こんな風にアウシュヴィッツの過去を掘り下げることのみに執着するヨハンと、現在を生き前向きな生活を夢見る恋人マレーネ・ウォンドラック(フリーデリーケ・ベヒト)との間にすきま風が吹きはじめたのは当然だ。さらに、いまだ戦争捕虜として家に戻っていないと母親から聞かされ、深く尊敬していた父親もまたナチ党員だったことが示唆されると・・・?そんなバカな!と思いつつ、ヨハンが米軍の資料によってこの事実を確認すると、それまでのヨハンの価値観、世界観が崩壊してしまったのは当然だ。そんな中、ヨハンは最悪の事態を迎え、検事を辞め某弁護士事務所に就職することまで決意したが、さてその立ち直りは・・・?
<メンゲレ医師が先?それともアイヒマンが先?>
『ハンナ・アーレント』には、バチカン発行のビザと偽名を使ってアルゼンチンへ逃亡し、潜伏生活を送っているアドルフ・アイヒマンの追及に血眼になるイスラエル諜報部(モサド)の姿が描かれていた。アイヒマンは、数百万人のユダヤ人を強制収容所に移送するについて指揮的役割を担った男だが、本作にもその「モサド」が登場する。それは、アウシュヴィッツ裁判の捜査を決断したバウアー検事総長がその権限にもとづいて世界中からあらゆる情報を収集していたためだが、今ヨハンが誰よりも追及の矛先を向けているのはヨーゼフ・メンゲレ医師。彼は、シモンの双子の娘を含む多くのユダヤ人に対してアウシュヴィッツ収容所でさまざまな人体実験を行った、「死の天使」と呼ばれていた悪魔のような医師だ。
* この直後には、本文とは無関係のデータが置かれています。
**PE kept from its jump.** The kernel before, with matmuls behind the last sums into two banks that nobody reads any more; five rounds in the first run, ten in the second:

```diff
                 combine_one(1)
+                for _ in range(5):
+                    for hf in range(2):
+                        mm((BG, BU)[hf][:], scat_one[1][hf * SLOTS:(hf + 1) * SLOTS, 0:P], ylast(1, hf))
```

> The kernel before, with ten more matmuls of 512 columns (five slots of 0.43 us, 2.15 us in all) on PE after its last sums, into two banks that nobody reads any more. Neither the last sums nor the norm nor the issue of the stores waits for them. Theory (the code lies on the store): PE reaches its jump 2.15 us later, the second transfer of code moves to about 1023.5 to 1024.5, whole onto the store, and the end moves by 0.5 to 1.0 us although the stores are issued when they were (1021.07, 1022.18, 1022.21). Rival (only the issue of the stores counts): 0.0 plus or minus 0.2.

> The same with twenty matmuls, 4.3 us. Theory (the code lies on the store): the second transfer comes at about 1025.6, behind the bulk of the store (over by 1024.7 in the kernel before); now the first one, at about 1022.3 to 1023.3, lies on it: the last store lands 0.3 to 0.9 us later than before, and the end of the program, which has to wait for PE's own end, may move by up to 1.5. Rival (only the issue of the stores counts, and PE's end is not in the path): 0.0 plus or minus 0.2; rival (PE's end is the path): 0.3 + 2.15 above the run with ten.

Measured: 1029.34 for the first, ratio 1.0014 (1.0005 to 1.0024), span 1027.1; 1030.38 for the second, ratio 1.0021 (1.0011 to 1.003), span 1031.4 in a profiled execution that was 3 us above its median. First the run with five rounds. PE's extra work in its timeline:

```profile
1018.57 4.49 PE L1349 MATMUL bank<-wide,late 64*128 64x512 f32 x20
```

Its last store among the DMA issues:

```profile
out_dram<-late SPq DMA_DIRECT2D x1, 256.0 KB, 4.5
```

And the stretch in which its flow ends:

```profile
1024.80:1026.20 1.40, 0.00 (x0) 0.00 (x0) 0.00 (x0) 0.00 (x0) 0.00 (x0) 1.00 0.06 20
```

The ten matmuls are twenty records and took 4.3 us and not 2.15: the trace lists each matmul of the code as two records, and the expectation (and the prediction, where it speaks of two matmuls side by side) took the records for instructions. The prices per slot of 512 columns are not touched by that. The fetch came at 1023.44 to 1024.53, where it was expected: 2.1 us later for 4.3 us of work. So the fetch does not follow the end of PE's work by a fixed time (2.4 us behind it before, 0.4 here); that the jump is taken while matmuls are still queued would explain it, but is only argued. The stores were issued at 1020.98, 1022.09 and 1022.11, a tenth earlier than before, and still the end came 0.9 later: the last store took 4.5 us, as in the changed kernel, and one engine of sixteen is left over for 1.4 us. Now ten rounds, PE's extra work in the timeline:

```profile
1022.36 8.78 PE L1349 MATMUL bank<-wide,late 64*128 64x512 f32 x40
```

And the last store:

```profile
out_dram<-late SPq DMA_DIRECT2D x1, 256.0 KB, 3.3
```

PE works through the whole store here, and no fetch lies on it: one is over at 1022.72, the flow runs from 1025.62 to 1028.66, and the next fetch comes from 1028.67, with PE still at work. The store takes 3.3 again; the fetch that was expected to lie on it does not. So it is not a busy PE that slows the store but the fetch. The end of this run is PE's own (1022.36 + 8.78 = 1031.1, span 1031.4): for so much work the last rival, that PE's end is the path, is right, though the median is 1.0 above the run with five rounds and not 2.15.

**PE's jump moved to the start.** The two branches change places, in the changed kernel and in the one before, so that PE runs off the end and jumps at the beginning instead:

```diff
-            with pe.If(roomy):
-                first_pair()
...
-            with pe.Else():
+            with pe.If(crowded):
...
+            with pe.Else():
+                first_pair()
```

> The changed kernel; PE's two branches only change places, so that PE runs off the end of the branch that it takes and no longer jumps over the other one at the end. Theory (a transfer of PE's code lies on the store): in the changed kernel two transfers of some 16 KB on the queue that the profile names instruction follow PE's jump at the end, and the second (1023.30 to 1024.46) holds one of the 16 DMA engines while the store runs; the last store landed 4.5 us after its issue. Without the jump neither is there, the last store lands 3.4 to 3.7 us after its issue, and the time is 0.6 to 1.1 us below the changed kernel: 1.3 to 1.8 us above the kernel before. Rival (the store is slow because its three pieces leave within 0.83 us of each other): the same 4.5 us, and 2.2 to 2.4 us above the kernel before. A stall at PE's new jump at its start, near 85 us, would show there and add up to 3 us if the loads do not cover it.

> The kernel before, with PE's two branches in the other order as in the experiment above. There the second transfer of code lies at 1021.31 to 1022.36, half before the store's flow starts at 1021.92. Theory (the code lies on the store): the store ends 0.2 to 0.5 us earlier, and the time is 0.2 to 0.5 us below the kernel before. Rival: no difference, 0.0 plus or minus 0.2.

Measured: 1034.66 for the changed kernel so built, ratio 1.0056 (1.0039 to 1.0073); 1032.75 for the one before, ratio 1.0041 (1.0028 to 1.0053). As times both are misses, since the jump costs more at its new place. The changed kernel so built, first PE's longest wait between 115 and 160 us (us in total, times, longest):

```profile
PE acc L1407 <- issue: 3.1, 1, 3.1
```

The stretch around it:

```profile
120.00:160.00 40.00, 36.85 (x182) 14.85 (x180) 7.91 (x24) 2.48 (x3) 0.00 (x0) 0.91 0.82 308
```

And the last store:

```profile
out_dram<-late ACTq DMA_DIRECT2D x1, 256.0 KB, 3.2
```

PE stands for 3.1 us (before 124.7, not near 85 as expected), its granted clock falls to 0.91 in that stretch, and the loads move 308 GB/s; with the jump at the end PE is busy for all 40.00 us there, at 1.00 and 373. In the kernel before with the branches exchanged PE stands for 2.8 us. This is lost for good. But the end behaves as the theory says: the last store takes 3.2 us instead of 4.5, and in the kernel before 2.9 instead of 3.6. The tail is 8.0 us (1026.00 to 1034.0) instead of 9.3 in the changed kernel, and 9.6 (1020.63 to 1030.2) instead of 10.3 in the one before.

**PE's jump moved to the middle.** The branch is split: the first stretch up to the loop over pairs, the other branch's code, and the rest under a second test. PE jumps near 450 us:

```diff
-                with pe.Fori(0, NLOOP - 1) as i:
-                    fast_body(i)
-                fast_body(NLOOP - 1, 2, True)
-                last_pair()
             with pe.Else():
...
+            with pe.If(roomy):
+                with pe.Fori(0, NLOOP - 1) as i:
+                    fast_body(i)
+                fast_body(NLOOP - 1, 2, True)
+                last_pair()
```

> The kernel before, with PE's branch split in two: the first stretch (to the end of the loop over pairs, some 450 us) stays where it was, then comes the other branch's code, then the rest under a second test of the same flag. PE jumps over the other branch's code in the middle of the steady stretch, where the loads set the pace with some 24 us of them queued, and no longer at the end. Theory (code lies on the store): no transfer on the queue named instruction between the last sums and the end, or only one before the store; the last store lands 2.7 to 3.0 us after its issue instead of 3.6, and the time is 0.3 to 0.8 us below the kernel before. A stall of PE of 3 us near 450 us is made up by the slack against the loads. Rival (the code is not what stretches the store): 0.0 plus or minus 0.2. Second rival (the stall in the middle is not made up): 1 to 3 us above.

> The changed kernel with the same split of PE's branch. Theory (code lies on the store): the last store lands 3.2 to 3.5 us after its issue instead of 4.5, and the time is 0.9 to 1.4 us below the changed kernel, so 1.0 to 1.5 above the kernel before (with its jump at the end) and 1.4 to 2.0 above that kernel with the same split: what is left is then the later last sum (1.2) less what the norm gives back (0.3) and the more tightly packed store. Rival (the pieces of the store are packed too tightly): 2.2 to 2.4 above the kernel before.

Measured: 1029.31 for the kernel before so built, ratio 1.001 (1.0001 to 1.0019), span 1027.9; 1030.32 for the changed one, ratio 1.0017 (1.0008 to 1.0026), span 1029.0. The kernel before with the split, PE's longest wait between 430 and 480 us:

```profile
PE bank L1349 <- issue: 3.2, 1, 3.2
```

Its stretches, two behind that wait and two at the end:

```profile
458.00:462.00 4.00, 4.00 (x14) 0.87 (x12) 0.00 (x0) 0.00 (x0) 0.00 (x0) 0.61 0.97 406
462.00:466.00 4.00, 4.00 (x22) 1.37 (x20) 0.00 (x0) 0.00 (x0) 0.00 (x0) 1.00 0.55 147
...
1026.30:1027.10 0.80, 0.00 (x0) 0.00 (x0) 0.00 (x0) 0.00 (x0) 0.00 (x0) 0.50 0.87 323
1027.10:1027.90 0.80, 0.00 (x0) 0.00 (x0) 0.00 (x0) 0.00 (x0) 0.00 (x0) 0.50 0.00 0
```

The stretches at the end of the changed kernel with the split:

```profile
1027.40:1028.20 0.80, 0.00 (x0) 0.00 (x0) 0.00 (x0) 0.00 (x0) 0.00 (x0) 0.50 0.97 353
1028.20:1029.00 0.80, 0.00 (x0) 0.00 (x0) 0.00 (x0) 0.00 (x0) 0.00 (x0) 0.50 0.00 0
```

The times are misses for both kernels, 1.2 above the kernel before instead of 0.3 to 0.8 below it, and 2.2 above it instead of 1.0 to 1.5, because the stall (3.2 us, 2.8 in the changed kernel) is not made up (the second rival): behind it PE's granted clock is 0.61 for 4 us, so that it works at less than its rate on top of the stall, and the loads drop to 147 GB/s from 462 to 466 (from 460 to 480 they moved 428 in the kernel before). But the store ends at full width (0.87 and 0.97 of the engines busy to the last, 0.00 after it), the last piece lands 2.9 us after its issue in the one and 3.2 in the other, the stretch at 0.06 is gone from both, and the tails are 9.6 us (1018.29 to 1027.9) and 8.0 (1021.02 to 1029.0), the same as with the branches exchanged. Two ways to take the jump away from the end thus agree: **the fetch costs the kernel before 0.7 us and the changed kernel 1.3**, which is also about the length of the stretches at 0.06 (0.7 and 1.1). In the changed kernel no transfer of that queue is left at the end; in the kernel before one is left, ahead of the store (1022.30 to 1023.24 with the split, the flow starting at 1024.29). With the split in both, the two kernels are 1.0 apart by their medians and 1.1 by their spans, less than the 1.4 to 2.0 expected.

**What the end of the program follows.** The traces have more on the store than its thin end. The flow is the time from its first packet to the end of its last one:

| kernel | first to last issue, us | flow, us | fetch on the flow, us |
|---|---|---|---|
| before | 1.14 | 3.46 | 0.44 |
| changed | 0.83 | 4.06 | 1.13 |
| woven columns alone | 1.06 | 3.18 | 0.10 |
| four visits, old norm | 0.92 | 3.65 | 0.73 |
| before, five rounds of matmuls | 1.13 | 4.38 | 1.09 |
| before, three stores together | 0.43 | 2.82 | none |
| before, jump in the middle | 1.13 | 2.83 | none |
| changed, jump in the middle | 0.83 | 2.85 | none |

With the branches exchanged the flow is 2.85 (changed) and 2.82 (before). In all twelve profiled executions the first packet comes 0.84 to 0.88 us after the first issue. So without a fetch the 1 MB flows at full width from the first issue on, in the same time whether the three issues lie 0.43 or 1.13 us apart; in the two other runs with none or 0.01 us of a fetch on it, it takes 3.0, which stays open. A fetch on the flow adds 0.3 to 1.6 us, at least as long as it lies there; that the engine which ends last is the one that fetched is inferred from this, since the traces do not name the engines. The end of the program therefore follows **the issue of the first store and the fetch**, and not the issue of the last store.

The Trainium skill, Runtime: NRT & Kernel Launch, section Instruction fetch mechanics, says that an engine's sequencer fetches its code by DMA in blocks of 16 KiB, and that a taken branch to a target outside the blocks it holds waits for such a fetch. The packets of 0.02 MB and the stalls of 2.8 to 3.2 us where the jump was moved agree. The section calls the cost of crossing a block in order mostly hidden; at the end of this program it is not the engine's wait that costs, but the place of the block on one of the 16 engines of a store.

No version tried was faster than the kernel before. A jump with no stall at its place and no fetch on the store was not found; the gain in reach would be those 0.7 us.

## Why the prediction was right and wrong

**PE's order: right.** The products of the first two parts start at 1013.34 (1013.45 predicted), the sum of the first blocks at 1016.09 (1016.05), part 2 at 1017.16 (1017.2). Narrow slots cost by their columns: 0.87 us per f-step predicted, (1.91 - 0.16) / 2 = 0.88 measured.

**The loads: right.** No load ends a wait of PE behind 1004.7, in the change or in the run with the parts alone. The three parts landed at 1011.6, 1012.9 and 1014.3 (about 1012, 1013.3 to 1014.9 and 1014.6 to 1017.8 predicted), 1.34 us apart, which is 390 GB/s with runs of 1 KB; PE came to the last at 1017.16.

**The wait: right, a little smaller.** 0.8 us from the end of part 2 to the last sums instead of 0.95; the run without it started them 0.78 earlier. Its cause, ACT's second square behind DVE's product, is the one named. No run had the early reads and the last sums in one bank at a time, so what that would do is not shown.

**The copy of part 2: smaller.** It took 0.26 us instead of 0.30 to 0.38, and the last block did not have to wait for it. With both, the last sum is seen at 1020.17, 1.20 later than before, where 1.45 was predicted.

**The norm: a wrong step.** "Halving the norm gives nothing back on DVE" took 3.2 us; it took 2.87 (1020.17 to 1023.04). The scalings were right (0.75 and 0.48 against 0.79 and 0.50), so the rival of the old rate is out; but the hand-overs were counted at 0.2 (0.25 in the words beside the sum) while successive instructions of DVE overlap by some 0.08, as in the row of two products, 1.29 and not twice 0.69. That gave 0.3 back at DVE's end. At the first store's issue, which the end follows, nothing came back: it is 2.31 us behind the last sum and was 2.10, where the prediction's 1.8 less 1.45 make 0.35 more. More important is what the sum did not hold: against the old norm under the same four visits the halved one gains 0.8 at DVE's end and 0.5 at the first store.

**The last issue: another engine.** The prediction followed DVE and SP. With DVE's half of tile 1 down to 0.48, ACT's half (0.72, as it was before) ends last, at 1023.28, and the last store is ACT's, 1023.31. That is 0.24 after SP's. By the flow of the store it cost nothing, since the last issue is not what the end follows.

そのメンゲレは南米で逃亡生活を送っているものの定期的にドイツに戻り、家族との平穏な時間を享受しているとの情報をモサドの協力の中で得たから、ヨハンの怒りが頂点に達したのは当然。しかして、ヨハンは父親の葬儀のために帰国していたメンゲレの逮捕に向かったが、そこでは連邦情報局(BND)の協力は得られず、メンゲレを逃してしまうことに。モサドによるアイヒマンの逮捕はそんな時期と重なっていたらしい。その結果、アイヒマン裁判は『ハンナ・アーレント』で描かれたとおり、世界中に大反響を巻き起こしたわけだが、さてメンゲレ医師の方は?
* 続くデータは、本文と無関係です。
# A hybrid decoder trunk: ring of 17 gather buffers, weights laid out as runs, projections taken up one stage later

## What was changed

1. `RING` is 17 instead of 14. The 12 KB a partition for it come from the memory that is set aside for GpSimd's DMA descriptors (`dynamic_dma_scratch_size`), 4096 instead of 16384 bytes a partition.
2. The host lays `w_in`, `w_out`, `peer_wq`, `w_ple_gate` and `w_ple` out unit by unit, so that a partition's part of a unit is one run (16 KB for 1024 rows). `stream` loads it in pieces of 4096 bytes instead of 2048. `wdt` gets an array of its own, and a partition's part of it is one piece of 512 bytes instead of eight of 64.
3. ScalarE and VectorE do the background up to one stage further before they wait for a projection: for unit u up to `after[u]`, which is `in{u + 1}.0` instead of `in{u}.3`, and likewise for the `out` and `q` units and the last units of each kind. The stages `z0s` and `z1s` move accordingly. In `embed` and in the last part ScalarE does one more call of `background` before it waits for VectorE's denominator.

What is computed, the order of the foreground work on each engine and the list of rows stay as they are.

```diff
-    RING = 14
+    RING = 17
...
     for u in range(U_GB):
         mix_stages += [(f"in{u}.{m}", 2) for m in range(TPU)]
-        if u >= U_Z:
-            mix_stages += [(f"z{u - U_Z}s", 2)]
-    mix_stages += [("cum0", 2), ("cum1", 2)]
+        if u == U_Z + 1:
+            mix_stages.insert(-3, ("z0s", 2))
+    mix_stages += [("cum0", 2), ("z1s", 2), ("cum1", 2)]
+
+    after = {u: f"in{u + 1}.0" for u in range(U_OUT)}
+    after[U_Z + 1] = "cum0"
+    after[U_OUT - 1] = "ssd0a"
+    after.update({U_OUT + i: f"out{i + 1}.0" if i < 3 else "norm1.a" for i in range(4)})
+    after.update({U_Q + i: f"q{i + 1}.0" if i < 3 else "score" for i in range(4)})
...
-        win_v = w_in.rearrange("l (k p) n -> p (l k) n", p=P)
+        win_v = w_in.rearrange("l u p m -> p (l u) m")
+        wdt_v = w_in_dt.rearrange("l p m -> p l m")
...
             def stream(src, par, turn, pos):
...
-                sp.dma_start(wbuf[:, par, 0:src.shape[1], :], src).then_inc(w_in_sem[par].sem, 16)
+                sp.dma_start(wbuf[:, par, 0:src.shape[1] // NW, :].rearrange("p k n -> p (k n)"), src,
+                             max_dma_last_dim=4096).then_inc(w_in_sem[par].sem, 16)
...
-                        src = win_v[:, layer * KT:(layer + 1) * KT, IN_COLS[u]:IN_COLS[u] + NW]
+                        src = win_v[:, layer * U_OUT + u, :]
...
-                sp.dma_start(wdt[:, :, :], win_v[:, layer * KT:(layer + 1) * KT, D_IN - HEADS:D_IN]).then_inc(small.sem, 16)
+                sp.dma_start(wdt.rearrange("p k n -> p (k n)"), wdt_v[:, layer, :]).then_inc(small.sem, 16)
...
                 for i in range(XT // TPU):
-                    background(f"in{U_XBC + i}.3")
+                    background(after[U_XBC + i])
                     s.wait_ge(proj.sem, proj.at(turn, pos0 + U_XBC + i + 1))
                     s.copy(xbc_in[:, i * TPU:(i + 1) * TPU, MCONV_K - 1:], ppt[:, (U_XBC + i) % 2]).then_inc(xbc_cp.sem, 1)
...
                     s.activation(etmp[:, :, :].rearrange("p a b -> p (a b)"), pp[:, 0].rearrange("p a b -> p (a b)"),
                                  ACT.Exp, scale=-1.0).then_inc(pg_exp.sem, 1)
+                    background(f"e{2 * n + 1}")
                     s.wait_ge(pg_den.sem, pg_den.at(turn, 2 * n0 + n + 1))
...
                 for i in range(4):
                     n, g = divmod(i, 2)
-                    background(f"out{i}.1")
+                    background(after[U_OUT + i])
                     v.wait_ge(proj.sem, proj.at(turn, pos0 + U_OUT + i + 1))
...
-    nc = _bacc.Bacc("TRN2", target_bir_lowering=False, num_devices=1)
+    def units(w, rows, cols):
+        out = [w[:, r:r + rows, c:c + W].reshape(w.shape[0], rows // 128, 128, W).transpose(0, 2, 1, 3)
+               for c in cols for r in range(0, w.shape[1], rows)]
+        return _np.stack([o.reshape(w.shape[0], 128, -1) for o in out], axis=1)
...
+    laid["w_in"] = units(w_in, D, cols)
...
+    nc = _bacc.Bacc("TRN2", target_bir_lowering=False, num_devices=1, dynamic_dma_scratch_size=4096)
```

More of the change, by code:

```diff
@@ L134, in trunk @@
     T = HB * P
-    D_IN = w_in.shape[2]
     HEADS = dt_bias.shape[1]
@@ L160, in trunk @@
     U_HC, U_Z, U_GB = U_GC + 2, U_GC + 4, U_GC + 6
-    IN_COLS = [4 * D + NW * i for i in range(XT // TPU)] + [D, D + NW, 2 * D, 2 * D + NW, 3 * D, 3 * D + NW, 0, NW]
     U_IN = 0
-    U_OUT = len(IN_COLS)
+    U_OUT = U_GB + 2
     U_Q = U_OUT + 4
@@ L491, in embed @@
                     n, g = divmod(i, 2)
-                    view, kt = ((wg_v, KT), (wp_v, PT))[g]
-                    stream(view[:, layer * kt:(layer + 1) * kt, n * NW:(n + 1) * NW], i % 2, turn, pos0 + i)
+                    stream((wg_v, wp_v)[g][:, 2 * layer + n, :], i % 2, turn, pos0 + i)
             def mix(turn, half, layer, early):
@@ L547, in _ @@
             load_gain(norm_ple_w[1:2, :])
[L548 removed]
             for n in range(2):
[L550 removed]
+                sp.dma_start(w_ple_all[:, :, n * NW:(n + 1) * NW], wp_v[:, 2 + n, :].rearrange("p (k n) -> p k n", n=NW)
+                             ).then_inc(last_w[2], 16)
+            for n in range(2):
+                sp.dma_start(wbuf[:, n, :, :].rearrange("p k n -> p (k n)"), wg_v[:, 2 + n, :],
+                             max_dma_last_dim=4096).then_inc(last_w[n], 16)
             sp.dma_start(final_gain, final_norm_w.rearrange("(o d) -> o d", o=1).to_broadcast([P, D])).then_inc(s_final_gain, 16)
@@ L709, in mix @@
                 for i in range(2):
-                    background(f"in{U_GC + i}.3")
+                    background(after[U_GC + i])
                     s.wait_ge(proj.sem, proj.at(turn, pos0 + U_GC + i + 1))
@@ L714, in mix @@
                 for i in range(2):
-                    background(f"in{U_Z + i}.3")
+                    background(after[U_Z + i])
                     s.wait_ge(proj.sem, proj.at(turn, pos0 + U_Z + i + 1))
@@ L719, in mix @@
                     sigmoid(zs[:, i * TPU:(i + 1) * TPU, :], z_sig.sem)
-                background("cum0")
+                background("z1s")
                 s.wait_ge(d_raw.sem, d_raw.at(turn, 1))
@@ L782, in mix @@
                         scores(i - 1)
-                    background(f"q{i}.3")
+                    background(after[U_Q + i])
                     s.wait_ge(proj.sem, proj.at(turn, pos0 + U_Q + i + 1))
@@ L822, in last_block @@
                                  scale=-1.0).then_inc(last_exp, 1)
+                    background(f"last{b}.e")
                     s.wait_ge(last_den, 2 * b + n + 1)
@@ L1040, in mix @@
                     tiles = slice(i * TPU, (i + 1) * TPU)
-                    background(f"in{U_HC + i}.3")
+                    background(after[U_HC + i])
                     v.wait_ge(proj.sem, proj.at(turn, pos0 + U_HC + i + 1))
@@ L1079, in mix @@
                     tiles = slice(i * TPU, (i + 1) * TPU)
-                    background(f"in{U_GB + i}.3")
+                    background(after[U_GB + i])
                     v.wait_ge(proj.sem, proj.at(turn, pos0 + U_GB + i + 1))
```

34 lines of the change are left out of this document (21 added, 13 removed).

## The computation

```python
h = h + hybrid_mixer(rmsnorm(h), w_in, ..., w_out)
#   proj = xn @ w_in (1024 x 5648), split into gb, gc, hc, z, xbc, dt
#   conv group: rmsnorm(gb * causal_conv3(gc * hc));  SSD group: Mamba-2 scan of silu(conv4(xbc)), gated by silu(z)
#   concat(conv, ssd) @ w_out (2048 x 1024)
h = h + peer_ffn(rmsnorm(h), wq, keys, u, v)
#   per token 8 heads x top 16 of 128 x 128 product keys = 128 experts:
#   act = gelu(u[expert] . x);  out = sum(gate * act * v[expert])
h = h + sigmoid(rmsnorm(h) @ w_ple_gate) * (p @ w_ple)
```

アイヒマンの逮捕はバウアー検事総長やモサドがメンゲレ医師よりアイヒマンの逮捕を優先させたためだが、それによって自分の危機を覚ったメンゲレは結果的に逃げ通し1979年ブラジルで溺死したそうだ。メンゲレの逮捕に躍起となるヨハンに対して、バウアー検事総長は「メンゲレは国に守られている。他の容疑者に集中しろ」と、アドバイスするとともに、重要なのは多くのナチ党員幹部を逮捕するだけでなく、多くの罪はナチス時代に“ごく普通のドイツ人”によってなされたことだと説明したが、1度ならず2度までもメンゲレの逮捕に失敗するヨハンの姿を見ていると、この若い検事の「総合力」はバウアー検事総長にはほど遠いが・・・。
<アウシュヴィッツ裁判の結末は?そのホントの意義は?>
『12人の怒れる男』(07年)(『シネマルーム21』215頁参照)や、アメリカの小説家ジョン・グリシャムの作品をはじめとして「裁判モノ」の名作は多いが、アウシュヴィッツ裁判をテーマとした本作はそんな「裁判モノ」ではない。本作は、あくまで1963年12月20日からフランクフルトで始まったアウシュヴィッツ裁判に至るまでの、ヨハンたち若き検事の5年間にわたる正義のための闘いと、「反ナチ」を徹底させることによって必然的に生じる「父親世代叩き」の苦悩を描くものだ。膨大な資料を調べ上げ、それに関係する多くの証人たちの調書をとったヨハンたちがアウシュヴィッツ裁判で最終的に起訴したのは、アウシュヴィッツ収容所でホロコーストに加わった20名。裁判で被告人らは自分の容疑を否認したが、結果的に6名が終身刑、11名が懲役刑、3名が無罪とされた。
寡聞にしてアウシュヴィッツ裁判そのものの存在を知らなかった私は、もちろんその結果も知らなかったが、アウシュヴィッツ裁判のホントの意義はこのような裁判の結果以上に、アウシュヴィッツにおけるホロコーストの実態を全世界に赤裸々に知らしめたことになる。ちなみに、『日本共産党闘争小史』は治安維持法違反で起訴された日本共産党の幹部、市川正一の裁判記録だが、そこでは最初からわかっている有罪の結論ではなく、そこで市川正一がどんな主張をしたかを世間に知らしめることに意義があったことは明らかだ。
私たち今の日本人がアウシュヴィッツ収容所でナチスが行ったホロコーストの実態をよく知っているのは、まさにヨハンたちが正義を追求し、私的な苦悩を乗り越える中で実現させたアウシュヴィッツ裁判のおかげなのだ。本作を鑑賞するについては、そんな視点でアウシュヴィッツ裁判の結論だけではなく、その裁判が提起されたことの意義とその中でヨハンたちが主張、立証した内容の意義をじっくりと考えたい。